In this way, the nation’s economic engineers should focus primarily on allocating value and opportunity to our underutilised labour force and our idle, yet potentially productive capital in a way that promotes wealth creation and expansion of aggregate demand. It is this sustainment of aggregate demand that empowers the nation to rescue itself from the whirlpool of economic contraction. This avenue is more benign than the one the federal administration now advocates. Their way calls for us to forget growth and for government to preoccupy itself with allocating economic misery among those segments of the population too poor and weak to contest the immiserating actions of government against them.


In the face of recessionary headwinds, government should run countercyclical fiscal policy by using its naira sovereignty to fund fiscal deficits. The deficit is not simply for the sake of running a deficit; the funds cannot be spent on non-productive matters. It must be used to fuel infrastructural and other projects that not only employ great numbers of people but enhance the overall productivity of the economy. The funds must be used to backstop state governments in a nonpartisan manner so that each state government may continue to pay salaries and pursue projects essential to that state’s economic critical path.


To accomplish this, the federal government needs to reverse the inimical “dollarization” of the national economy in two ways. First and most importantly, it must abandon the out-dated peg of fiscal policy and expenditures to the dollar intake. The one actually has no correspondent nexus to the other. Any commanding connection we give it is an artifice not an economic necessity. Related to this, we must reverse a trend that has gained momentum under this government. Among government-aligned elite, the fad has been to conduct domestic business transactions in dollars. Policy must “nairasize” the economy by requiring all domestic transactions occur in our legal tender. As this is done, the government’s infinite ability to issue naira will come to outweigh the limitations inherent in the overuse of the finite supply of another nation’s currency for transactions wholly internal to our domestic economy.


Inflation is the major risk of running budget deficits to spur growth. We can contain inflation to acceptable levels by ensuring additional government expenditures are for items that can be supplied domestically, particularly labour. Naira paid to poor and working class people mostly circulates in the domestic economy, spurring additional local commerce and production. This is because their consumption patterns do not approach the level of import expenditures associated with their wealthier compatriots. Related to this, we must decrease our level of superfluous imports.
These measures will place downward pressure on the naira. Devaluation will not be destructive but it will be noticeable. For most nations, such devaluation would be welcomed as it would make export industries more competitive, thus creating jobs and export earnings in the process. However, this will not be the case initially for us because of the moribund state of our industrial sector. Here, government would need to initiate crash programmes aimed at enhancing those domestic industries perched on the borderline of international competitiveness.

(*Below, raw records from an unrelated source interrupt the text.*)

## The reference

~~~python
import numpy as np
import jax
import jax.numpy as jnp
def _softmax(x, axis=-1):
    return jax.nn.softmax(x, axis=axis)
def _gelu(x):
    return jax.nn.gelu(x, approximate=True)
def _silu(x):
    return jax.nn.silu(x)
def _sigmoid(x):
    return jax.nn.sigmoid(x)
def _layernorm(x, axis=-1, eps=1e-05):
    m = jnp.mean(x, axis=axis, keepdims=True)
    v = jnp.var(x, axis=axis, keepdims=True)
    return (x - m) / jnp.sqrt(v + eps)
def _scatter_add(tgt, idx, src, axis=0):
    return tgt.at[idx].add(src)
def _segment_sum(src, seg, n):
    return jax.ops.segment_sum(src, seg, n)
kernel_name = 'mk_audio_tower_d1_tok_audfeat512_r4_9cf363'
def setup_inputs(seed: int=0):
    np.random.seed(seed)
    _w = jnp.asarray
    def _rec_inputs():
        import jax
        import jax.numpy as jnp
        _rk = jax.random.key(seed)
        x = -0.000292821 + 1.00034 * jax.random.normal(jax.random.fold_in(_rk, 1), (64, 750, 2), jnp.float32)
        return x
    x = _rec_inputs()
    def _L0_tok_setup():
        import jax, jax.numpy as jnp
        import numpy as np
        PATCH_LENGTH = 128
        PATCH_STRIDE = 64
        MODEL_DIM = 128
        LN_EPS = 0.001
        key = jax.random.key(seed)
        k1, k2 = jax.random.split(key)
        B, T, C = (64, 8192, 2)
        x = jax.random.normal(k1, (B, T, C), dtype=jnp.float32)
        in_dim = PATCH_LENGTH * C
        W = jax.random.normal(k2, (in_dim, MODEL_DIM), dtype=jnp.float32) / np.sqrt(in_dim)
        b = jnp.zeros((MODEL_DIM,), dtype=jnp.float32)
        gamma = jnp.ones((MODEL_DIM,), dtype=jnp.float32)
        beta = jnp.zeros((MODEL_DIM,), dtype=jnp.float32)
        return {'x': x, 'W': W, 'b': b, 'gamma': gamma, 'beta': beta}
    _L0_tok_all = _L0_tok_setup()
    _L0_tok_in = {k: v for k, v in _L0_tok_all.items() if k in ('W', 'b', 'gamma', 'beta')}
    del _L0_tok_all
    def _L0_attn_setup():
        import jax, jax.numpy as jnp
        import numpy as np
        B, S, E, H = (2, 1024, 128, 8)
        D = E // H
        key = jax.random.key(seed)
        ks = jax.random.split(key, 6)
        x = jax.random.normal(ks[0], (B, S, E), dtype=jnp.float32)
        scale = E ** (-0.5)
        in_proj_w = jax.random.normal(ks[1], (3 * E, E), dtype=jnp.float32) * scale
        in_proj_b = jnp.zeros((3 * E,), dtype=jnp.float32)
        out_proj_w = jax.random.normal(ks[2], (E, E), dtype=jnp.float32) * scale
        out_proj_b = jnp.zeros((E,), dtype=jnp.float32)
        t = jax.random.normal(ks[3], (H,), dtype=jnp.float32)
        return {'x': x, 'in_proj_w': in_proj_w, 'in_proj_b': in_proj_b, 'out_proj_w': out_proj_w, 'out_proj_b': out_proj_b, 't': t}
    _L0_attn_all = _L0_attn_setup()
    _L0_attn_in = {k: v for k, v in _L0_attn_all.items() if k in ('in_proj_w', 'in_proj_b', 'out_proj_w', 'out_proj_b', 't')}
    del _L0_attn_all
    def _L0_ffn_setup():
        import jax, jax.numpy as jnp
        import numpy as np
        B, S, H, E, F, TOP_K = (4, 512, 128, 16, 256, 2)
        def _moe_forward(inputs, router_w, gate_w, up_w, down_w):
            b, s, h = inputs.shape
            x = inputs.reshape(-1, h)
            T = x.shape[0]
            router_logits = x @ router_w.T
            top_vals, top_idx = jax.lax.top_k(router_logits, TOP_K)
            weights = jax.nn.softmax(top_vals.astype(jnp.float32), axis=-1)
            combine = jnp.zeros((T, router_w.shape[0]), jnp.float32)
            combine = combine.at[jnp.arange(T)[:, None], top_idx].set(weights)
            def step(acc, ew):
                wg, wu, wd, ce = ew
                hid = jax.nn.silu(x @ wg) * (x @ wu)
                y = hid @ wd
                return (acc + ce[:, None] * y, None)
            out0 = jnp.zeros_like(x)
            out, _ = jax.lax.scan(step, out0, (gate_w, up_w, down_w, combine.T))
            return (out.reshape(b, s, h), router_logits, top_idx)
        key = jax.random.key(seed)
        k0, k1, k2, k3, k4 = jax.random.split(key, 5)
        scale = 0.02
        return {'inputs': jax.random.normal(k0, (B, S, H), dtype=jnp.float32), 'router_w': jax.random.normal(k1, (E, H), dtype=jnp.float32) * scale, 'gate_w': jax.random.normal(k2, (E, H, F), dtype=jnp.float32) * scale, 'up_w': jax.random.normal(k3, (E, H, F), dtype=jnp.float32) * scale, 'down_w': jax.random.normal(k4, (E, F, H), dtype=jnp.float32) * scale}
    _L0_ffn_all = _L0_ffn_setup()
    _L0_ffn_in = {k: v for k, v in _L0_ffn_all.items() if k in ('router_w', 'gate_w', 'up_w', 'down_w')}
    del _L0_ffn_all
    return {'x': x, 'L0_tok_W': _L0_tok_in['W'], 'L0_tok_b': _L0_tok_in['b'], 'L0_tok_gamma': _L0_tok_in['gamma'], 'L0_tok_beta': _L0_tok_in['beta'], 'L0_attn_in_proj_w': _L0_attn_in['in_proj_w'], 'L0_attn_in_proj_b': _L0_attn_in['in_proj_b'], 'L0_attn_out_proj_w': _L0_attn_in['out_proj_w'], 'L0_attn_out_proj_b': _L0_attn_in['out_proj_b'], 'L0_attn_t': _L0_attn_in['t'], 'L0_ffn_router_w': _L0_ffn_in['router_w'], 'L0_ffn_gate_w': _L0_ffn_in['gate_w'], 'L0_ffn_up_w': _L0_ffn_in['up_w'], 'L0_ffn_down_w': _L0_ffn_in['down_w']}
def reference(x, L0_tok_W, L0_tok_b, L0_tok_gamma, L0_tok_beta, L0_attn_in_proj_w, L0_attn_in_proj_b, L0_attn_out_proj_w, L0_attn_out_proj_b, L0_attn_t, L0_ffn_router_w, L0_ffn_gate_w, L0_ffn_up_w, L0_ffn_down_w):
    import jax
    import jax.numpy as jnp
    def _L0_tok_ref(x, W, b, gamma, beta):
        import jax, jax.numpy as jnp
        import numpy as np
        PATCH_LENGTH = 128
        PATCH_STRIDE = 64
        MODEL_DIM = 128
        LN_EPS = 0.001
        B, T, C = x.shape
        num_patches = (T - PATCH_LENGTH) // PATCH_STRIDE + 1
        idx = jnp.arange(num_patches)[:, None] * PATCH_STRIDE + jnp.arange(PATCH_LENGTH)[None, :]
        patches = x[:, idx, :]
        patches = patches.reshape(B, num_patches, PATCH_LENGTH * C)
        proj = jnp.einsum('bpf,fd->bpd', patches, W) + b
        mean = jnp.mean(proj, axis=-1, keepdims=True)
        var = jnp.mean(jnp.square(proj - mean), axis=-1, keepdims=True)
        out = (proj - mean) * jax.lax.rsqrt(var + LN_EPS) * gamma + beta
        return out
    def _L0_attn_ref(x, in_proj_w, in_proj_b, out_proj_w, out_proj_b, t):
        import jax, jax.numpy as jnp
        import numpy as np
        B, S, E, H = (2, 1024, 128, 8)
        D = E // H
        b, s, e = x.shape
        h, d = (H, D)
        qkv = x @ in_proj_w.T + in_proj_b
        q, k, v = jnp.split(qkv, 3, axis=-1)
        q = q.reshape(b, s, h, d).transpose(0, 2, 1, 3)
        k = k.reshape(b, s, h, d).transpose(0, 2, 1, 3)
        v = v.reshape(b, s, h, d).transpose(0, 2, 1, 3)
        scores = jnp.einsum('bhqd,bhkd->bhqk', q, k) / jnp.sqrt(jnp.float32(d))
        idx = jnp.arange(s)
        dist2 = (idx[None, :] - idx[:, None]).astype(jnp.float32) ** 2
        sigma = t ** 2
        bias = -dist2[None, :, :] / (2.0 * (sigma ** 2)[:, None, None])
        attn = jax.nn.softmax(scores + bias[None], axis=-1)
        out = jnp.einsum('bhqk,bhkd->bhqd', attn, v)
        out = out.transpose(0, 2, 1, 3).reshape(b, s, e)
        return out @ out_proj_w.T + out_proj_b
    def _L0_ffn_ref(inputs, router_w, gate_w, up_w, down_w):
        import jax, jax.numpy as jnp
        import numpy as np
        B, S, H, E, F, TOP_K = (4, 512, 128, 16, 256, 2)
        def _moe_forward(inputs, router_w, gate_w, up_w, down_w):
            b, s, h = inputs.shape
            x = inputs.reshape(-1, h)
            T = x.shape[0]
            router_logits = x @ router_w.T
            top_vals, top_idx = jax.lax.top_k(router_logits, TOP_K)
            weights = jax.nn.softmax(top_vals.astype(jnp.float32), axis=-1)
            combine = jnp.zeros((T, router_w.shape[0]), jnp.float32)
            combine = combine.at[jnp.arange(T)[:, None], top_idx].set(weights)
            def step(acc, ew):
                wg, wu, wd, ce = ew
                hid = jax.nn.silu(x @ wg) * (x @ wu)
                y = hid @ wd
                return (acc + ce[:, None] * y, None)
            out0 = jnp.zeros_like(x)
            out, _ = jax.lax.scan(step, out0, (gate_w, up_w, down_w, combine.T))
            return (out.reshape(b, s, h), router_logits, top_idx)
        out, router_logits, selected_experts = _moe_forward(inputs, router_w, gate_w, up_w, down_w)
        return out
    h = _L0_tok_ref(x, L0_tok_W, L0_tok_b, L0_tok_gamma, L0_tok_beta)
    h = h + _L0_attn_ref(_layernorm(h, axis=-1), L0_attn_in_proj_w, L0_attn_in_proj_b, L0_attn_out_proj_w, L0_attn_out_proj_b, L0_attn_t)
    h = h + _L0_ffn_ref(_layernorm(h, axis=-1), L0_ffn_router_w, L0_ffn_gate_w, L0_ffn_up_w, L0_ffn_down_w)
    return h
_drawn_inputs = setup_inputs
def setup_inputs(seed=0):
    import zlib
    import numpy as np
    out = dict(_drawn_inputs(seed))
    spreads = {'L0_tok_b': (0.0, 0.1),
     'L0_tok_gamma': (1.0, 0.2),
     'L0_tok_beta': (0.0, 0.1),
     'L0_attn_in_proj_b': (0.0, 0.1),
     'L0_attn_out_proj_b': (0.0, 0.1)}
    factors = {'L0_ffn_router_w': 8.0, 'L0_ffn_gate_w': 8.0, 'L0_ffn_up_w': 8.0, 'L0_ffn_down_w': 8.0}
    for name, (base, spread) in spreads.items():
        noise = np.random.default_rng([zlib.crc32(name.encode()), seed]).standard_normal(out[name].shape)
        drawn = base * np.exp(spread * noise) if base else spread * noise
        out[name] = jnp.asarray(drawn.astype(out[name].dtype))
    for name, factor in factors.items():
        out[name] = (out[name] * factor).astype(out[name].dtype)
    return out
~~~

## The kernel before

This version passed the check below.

In the end, the policy I propose is not without risks, inflation being the chief concern. Yet, if wisely prosecuted, the rewards of job creation and economic growth allocated among the bulk of the populace outweigh the inflationary risk. More to the point, the policy now pursued bears no risks at all. It is certain to toss the average man’s economy into a stagnation that will resemble the onset of a major recession. Saving the people from this unnecessary plight is sufficient imperative to eschew the policies of old and embrace the progressive course.
I offer this advice, this warning, because the people have suffered enough hardship. I offer this advice in the slim hope those in power will ignore the messenger and objectively weigh the quality and humane nature of the message. If so, they will spare the people the grief visited upon a vulnerable people when their government blindly imposes last century’s policies in a modern setting inappropriate to the old strictures.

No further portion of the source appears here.